In the above analysis, I have found that there is significant derogatory information in the possession of DOE/XXXXX which provided a sufficient basis for invoking the criterion in 10 C.F.R. § 710.8(j). In particular, I have found that the individual is a user of alcohol habitually to excess and there is no evidence of rehabilitation, nor even an acknowledgement from the individual that rehabilitation is necessary. The habitual use of alcohol to excess is a security concern because it can contribute to irresponsible behavior and alter a person's behavior to such an extent that the person may be incapable of adequately protecting classified information. An individual may reveal classified information to uncleared individuals while under the influence of alcohol and may not even be aware of committing a security violation. Although the individual in this case has an outstanding work record, his job performance, by itself, is not sufficient to mitigate the security concerns raised by his use of alcohol habitually to excess. Cf. Personnel Security Hearing, VSO-0005, 24 DOE ¶ 82,753 at 85,530 (1995). Even alcohol abuse that occurs after working hours presents an enhanced risk that classified material could be revealed or mishandled. See Cole v. Young, 351 U.S. 536, 550 n. 13 (1956). I must therefore conclude that the individual has failed to mitigate the security concerns in this case and that continuing his access authorization would pose an unacceptable risk. Personnel Security Hearing, VSO-18, 25 DOE ¶ 82,758 (1995); Personnel Security Hearing, VSO-16, 25 DOE ¶ 82,757 (1995).

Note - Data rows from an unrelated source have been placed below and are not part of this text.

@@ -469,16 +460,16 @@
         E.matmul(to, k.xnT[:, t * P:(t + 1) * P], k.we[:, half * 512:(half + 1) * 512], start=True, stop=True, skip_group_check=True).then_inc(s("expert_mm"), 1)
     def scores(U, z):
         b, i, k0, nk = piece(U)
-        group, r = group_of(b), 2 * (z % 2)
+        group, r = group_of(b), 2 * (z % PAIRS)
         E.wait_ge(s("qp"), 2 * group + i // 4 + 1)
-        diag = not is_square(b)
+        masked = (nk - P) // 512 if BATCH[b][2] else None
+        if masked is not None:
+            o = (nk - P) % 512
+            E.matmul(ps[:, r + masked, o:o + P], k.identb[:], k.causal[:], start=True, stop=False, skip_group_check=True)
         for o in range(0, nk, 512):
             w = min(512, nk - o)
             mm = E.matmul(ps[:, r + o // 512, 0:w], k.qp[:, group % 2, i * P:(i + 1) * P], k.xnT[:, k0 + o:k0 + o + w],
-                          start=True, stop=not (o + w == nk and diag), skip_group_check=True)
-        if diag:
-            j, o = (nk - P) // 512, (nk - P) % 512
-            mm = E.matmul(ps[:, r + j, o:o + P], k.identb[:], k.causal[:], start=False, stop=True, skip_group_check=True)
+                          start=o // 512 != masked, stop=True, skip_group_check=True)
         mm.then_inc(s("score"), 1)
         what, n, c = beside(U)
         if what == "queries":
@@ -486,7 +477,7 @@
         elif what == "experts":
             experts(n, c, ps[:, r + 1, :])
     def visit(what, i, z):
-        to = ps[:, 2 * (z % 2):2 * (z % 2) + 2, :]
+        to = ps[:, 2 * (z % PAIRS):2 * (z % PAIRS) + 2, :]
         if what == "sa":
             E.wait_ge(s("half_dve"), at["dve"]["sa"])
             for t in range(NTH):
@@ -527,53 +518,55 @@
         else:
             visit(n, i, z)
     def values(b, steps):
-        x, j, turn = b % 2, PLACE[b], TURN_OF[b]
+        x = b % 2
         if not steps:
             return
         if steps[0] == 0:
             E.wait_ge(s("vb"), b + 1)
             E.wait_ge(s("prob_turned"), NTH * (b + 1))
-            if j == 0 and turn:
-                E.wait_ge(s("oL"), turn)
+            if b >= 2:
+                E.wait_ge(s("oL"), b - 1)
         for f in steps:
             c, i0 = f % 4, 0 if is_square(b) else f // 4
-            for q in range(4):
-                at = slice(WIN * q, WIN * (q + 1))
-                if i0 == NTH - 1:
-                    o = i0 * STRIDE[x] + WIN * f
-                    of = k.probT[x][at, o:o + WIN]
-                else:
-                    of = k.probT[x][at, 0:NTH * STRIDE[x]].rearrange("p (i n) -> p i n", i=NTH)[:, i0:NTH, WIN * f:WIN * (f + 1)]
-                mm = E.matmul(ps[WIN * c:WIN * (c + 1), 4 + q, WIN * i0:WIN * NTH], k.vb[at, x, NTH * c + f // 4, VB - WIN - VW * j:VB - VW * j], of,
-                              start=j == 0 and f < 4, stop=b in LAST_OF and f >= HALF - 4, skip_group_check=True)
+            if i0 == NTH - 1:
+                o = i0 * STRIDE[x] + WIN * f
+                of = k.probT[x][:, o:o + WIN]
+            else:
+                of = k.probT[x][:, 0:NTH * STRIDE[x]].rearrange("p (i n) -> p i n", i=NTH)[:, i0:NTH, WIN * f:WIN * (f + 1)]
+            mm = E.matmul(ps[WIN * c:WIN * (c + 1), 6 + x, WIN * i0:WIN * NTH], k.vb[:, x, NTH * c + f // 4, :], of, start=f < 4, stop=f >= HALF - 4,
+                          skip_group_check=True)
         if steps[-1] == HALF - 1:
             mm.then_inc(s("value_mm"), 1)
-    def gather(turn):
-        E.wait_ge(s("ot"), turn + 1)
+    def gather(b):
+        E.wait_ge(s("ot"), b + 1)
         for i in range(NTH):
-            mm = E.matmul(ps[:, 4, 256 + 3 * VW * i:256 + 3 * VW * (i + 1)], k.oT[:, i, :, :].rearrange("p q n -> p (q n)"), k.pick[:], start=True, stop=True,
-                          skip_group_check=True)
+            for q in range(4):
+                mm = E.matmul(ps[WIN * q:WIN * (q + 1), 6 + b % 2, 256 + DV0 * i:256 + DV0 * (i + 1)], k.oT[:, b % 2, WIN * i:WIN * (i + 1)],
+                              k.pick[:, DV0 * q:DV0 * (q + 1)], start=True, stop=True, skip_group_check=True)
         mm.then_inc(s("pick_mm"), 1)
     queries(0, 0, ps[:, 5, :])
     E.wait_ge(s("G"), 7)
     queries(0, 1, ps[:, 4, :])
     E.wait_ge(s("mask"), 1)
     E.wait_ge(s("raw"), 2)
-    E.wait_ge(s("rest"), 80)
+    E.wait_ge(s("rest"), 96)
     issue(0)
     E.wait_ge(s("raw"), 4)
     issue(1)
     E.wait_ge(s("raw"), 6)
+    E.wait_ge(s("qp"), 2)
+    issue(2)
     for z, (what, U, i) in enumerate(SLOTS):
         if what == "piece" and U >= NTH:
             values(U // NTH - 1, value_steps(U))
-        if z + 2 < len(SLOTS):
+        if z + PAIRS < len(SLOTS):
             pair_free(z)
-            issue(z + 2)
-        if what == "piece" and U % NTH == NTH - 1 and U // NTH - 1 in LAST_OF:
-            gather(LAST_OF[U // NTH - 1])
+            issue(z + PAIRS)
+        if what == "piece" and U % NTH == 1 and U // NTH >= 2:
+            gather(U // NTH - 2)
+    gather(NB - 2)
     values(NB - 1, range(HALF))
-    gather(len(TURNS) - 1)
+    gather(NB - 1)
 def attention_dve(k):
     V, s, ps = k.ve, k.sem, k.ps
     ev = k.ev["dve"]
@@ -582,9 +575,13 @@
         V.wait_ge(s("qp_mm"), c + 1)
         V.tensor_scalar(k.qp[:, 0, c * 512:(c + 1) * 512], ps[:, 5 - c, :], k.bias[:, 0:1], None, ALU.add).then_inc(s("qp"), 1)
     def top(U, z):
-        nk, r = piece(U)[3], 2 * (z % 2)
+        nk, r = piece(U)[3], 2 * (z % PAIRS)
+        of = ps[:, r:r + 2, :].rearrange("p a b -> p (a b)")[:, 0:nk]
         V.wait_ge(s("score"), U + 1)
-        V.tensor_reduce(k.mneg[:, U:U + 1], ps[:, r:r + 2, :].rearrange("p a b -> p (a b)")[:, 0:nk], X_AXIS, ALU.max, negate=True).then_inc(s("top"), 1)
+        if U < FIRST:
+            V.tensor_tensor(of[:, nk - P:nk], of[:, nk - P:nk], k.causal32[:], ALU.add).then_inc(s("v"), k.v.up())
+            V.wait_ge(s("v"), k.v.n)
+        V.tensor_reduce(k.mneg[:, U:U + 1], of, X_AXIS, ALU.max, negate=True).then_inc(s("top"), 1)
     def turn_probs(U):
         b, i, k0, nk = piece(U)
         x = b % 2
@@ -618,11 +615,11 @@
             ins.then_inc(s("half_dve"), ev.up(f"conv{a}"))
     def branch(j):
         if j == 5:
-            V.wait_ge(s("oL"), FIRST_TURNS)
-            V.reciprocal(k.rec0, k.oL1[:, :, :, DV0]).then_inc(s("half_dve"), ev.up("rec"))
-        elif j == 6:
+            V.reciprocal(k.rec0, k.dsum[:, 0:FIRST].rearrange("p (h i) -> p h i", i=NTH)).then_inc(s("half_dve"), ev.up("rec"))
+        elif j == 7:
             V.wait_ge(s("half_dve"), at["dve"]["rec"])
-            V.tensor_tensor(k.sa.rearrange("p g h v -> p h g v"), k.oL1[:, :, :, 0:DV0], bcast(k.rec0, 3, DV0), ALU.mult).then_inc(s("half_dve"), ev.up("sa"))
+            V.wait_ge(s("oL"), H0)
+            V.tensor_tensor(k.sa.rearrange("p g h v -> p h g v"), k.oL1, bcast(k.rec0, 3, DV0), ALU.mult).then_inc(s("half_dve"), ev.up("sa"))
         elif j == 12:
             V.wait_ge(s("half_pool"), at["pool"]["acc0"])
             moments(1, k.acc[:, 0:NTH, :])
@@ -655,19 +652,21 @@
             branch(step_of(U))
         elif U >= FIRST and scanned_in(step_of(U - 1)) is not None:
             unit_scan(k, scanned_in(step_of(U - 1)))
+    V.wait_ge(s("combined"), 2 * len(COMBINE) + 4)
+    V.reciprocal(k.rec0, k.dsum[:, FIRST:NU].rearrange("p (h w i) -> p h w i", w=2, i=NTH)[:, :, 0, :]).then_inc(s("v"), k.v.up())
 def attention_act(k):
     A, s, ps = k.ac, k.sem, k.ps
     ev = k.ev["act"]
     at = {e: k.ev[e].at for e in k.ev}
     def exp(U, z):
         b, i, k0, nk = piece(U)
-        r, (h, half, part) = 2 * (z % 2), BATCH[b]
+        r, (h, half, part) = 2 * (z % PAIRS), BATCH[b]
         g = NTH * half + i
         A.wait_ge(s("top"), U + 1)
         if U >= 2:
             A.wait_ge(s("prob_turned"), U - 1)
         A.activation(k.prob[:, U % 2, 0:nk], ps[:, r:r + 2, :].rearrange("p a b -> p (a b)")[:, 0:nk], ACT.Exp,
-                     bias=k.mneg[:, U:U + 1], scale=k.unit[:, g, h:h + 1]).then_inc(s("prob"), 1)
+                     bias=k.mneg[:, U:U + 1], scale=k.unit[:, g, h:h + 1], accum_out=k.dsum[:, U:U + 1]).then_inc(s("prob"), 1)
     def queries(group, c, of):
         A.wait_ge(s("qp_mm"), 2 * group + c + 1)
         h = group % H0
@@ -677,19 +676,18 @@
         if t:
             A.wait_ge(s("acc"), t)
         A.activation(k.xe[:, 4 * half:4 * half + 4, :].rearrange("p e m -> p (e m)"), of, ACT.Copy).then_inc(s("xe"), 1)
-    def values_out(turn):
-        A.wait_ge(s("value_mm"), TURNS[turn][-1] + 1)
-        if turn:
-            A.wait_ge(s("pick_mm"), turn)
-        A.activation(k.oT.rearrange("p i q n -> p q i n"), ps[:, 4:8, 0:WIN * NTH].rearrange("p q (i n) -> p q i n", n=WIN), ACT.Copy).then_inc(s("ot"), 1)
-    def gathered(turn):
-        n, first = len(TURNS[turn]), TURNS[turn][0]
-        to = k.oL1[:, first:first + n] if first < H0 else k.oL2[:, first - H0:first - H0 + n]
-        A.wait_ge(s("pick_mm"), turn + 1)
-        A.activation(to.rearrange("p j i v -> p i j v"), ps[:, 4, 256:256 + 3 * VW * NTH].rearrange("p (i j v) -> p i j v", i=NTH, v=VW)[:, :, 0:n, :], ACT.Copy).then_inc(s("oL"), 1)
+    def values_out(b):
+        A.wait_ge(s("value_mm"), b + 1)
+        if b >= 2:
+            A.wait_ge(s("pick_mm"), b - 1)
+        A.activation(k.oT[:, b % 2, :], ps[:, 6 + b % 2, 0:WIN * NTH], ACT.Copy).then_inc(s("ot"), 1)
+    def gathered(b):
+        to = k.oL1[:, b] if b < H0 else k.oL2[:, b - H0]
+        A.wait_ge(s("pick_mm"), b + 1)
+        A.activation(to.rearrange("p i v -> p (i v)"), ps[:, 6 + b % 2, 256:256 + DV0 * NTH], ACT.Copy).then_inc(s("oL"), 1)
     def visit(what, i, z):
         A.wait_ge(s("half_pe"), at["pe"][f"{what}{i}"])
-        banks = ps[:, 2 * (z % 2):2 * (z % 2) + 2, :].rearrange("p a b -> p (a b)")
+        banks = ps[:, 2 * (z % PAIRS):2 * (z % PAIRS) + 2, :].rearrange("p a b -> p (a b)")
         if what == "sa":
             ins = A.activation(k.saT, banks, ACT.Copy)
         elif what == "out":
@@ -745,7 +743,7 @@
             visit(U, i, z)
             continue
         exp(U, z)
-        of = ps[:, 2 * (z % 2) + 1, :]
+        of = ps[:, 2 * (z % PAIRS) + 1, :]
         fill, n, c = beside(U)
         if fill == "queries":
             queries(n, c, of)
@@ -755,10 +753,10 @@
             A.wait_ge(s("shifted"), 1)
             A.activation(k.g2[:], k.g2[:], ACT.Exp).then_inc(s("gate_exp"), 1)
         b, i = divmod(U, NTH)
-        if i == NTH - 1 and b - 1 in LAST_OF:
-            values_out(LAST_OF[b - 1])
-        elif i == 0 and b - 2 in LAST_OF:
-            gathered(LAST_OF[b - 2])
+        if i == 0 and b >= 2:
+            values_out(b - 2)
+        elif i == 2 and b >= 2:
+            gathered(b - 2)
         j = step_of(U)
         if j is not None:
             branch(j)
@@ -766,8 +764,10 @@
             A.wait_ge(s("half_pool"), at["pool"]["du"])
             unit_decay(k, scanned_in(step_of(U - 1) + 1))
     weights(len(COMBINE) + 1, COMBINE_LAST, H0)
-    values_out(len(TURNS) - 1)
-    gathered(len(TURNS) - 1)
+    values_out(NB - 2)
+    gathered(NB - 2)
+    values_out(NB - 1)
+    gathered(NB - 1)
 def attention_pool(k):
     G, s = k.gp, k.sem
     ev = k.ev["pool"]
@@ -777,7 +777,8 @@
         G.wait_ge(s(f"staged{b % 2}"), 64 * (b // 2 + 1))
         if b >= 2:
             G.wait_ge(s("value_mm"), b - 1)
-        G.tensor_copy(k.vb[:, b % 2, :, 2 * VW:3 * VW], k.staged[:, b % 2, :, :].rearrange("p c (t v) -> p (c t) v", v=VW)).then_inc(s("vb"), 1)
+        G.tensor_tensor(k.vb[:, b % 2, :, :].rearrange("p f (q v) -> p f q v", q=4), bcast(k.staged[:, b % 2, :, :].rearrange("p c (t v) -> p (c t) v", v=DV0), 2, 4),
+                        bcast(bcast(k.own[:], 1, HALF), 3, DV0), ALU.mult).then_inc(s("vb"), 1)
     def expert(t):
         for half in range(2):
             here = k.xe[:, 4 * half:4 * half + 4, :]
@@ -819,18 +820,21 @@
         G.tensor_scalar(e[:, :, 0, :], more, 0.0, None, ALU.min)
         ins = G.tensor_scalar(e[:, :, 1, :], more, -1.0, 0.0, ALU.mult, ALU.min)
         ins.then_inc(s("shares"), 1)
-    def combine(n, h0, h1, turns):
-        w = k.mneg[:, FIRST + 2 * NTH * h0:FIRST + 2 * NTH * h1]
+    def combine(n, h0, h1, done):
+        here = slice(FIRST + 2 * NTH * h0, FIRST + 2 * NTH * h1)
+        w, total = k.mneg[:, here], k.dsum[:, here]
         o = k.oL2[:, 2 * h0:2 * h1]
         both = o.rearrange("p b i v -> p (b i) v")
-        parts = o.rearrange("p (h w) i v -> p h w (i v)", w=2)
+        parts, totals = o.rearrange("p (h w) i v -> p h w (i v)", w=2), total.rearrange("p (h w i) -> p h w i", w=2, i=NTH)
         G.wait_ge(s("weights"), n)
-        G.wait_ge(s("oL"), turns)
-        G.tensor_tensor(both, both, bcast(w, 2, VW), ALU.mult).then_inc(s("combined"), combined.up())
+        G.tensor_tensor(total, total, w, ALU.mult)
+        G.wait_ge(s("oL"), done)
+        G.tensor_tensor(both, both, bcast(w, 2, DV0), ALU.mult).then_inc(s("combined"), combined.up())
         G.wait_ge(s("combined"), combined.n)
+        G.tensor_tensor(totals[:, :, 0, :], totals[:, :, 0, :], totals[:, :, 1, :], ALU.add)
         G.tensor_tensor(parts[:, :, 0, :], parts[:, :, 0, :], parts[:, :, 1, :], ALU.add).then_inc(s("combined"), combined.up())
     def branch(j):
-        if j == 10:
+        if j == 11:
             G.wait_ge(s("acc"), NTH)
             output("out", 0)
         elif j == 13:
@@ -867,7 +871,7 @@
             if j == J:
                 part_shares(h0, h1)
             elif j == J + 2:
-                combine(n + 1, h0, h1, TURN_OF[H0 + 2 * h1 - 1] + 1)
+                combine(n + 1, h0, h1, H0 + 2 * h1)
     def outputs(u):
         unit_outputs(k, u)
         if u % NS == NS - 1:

In view of the criteria set forth in 10 C.F.R. Part 710 and the record before me, I am unable to find that restoring the individual's access authorization would not endanger the common defense and security and would be clearly consistent with the national interest. Accordingly, it is my opinion that the individual's access authorization should not be restored.
Either the Office of Security Affairs or the individual may file a request for review of the Hearing Officer's Opinion within 30 calendar days of receipt of the Opinion. 10 C.F.R. § 710.28(a). Any such request must be filed with the Director, Office of Hearings and Appeals, 1000 Independence Ave., S.W., Washington, D.C. 20585, and served on the other party. The party seeking review of the Opinion must file a statement identifying the issues on which it wishes the OHA Director to focus. This statement must be filed within 15 calendar days after the party files its request for review. The party seeking review must serve a copy of its statement on the other party, who may file a response within 20 days of receipt of the statement. 10 C.F.R. § 710.28(b).
Richard W. Dugan
Hearing Officer
Office of Hearings and Appeals
<1>/ An access authorization is an administrative determination that an individual is eligible for access to classified matter or special nuclear material. 10 C.F.R. § 710.5.
<2>/ The exhibits are cited herein as Ex., and the transcript of the hearing is cited as Tr.
<3>/ According to the individual, beer is the only alcoholic beverage he drinks. Tr. at 19.
<4>/ The Security Specialist testified that her office does not have its own definition of the term "habitually to excess," and relies entirely on the opinion of competent medical authority to make that diagnosis. Tr. at 103.